I prefer to think that an event A "caused" another event B if the probability of B, conditioned on A happening, is at least greater than the prior probability of A.

The point is that in this scenario, the tornado does not occur unless the butterfly flaps its wings. That does not apply to "everything", necessarily, it only applies to other things which must exist for the tornado to occur. 

Probability is an abstraction in a deterministic universe (and, as I said above, the butterfly effect doesn't apply to a nondeterministic universe.) The perfectly accurate deterministic simulator doesn't use probability, because in a deterministic universe there is only one possible outcome given a set of initial conditions. The simulation is essentially demonstrating "there is a set of initial conditions such that when butterfly flap = 0 there is no Texas tornado, but when butterfly flap = 1 and no other initial conditions are changed, there is a Texas tornado." 

I see, but you are talking about an extremely idiosyncratic measure (only two points) on the space of initial conditions.
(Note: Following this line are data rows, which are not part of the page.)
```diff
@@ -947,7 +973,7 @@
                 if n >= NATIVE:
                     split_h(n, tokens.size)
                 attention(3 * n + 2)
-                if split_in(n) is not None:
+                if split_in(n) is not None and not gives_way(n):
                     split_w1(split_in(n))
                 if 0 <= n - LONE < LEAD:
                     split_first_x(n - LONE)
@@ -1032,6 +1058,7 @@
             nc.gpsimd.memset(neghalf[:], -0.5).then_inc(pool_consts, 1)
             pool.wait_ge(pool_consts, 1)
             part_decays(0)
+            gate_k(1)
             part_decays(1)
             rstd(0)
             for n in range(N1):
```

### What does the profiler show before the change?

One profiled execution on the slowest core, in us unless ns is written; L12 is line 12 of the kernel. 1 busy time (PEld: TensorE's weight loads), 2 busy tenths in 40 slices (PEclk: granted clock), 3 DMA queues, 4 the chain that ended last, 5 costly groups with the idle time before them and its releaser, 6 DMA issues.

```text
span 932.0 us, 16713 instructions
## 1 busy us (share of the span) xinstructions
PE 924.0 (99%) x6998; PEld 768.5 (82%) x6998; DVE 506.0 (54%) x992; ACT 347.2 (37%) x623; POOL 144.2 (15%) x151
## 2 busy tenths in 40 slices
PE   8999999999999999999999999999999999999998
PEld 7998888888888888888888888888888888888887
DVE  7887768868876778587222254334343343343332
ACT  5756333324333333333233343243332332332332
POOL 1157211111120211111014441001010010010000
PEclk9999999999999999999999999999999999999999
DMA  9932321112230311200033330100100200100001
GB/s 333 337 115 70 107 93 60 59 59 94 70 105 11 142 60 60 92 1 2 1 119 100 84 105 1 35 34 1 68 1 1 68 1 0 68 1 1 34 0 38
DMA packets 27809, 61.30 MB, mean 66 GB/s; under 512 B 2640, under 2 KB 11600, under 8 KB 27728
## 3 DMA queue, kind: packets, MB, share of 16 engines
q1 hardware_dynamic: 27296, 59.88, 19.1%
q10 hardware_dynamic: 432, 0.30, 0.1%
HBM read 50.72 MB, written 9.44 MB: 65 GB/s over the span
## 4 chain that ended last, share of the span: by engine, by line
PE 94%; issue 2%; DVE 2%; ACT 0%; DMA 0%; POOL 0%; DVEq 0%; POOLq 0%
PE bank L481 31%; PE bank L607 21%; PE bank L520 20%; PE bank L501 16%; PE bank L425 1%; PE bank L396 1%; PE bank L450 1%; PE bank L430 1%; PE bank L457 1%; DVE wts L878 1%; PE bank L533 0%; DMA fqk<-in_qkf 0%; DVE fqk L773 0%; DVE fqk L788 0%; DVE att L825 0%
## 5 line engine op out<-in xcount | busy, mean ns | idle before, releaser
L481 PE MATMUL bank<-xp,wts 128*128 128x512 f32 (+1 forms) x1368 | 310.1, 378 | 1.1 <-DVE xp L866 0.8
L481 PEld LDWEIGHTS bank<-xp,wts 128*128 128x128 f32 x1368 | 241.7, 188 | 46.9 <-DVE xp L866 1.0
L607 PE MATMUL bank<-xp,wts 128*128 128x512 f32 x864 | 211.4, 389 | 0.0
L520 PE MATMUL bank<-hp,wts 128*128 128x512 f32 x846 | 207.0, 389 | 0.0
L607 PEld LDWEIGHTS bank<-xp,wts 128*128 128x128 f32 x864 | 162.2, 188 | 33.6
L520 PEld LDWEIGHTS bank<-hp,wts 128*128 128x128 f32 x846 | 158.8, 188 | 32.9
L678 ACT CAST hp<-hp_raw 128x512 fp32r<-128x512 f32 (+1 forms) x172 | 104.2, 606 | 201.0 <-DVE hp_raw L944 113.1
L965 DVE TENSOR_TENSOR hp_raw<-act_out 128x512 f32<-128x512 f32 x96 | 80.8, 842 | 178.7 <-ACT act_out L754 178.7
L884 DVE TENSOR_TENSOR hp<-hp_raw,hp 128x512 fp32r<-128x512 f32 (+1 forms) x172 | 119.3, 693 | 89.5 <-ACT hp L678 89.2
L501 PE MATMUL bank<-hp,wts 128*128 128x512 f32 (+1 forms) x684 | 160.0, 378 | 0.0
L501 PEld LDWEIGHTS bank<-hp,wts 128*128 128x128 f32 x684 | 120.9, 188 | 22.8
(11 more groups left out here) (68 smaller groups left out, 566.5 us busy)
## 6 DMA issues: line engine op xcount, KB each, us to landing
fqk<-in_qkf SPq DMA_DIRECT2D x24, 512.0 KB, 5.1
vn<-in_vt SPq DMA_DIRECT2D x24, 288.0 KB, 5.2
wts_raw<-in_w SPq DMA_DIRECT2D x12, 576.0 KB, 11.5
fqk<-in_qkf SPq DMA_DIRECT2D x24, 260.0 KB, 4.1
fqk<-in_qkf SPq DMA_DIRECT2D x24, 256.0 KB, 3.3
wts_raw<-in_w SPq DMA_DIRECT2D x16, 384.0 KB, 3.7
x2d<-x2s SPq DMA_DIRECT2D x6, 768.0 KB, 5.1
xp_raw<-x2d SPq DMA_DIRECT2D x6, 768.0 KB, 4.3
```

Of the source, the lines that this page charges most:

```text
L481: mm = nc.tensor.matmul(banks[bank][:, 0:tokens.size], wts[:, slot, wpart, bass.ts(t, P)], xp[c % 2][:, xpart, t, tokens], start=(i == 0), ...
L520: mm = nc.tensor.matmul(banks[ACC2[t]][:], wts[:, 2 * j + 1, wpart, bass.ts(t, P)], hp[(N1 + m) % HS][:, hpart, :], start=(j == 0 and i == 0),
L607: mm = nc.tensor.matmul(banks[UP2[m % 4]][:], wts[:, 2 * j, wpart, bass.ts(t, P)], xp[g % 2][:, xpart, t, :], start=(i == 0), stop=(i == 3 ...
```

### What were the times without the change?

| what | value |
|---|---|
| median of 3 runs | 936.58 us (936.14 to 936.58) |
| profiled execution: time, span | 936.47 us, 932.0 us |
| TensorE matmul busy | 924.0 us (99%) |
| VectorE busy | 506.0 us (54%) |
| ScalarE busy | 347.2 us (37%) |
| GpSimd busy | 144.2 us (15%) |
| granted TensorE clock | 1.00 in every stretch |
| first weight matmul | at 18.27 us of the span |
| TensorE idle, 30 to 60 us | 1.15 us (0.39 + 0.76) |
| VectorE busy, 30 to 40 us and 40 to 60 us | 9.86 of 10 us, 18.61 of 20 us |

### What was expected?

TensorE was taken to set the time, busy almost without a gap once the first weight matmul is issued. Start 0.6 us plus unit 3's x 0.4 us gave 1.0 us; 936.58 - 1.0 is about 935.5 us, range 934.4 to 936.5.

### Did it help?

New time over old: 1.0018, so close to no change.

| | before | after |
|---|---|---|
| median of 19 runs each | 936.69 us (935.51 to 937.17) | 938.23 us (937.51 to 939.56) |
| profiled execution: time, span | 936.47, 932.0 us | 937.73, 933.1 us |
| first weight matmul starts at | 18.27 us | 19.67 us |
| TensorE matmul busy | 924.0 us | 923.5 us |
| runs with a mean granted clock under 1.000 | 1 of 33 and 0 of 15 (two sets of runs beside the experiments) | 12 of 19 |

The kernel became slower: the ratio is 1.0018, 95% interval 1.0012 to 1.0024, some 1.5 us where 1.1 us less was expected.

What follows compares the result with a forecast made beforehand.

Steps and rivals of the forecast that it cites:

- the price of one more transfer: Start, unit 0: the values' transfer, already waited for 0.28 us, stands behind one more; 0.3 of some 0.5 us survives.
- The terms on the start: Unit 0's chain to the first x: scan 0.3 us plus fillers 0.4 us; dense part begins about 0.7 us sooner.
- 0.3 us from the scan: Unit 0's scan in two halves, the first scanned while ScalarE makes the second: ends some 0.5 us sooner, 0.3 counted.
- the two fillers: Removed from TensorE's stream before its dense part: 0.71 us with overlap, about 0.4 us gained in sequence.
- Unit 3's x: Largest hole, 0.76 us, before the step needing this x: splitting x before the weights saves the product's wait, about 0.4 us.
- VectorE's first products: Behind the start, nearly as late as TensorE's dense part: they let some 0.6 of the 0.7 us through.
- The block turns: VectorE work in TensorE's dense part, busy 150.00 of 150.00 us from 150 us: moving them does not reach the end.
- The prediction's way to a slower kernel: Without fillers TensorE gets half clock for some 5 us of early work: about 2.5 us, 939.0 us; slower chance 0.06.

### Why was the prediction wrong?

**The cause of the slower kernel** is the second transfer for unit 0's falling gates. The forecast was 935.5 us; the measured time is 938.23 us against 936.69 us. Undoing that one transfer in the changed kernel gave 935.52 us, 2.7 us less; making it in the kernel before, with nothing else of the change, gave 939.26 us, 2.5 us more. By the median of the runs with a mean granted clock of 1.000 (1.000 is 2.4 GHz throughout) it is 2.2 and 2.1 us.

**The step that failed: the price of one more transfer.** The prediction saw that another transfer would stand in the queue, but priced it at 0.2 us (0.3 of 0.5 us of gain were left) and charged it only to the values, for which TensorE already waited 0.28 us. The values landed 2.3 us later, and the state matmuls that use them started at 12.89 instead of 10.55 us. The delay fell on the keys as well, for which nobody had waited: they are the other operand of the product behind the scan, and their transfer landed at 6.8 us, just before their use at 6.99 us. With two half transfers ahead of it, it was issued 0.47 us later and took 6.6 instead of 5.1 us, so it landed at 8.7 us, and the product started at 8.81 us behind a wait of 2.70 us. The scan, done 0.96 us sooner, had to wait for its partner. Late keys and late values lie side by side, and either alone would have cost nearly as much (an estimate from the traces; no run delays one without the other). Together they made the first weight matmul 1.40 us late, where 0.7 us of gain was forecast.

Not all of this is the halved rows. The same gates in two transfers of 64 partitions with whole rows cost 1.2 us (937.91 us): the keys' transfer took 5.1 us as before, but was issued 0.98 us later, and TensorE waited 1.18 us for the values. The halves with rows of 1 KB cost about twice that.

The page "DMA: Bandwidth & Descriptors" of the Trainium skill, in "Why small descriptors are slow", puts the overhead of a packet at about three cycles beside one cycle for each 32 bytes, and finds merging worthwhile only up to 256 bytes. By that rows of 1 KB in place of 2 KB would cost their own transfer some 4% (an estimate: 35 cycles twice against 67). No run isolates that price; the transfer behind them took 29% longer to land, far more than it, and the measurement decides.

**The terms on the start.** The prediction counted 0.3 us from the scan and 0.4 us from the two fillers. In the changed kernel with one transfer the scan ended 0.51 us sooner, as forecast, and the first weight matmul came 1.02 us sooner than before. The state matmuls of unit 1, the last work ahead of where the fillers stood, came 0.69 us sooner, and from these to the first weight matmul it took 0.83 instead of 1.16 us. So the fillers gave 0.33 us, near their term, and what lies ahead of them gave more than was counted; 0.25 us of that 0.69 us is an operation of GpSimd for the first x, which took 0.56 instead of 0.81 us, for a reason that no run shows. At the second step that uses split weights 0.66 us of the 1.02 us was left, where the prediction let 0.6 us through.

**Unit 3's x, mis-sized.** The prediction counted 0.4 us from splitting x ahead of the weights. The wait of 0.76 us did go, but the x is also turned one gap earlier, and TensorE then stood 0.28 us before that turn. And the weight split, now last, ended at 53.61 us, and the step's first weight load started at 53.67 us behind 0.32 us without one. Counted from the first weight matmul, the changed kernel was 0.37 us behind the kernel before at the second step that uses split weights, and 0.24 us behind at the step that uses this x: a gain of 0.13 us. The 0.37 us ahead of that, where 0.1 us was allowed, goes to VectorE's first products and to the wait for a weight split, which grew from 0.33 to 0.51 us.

One could as easily find another couple of initial conditions, in which the wing flip prevents the tornado.

If there were a prediction market on tornadoes, its estimations should not change in neither direction after observing the butterfly.

"there is a set of initial conditions such that when butterfly flap = 0 there is no Texas tornado, but when butterfly flap = 1 and no other initial conditions are changed, there is a Texas tornado." 

Phrased this way it is obviously true.  

 

However, why are you saying that chaos requires determinism? I can think of some Markovian master equations with quite a chaotic behavior.

Imo the idea of butterfly effect carries (for most people) the same confusion as the idea of free will.

Causally weak events can result in disproportionately large downstream effects, but only under extremely specific conditions that happen to be unstable in just the right way. A random weak event producing an extremely strong outcome should, therefore, generally come as quite a surprise.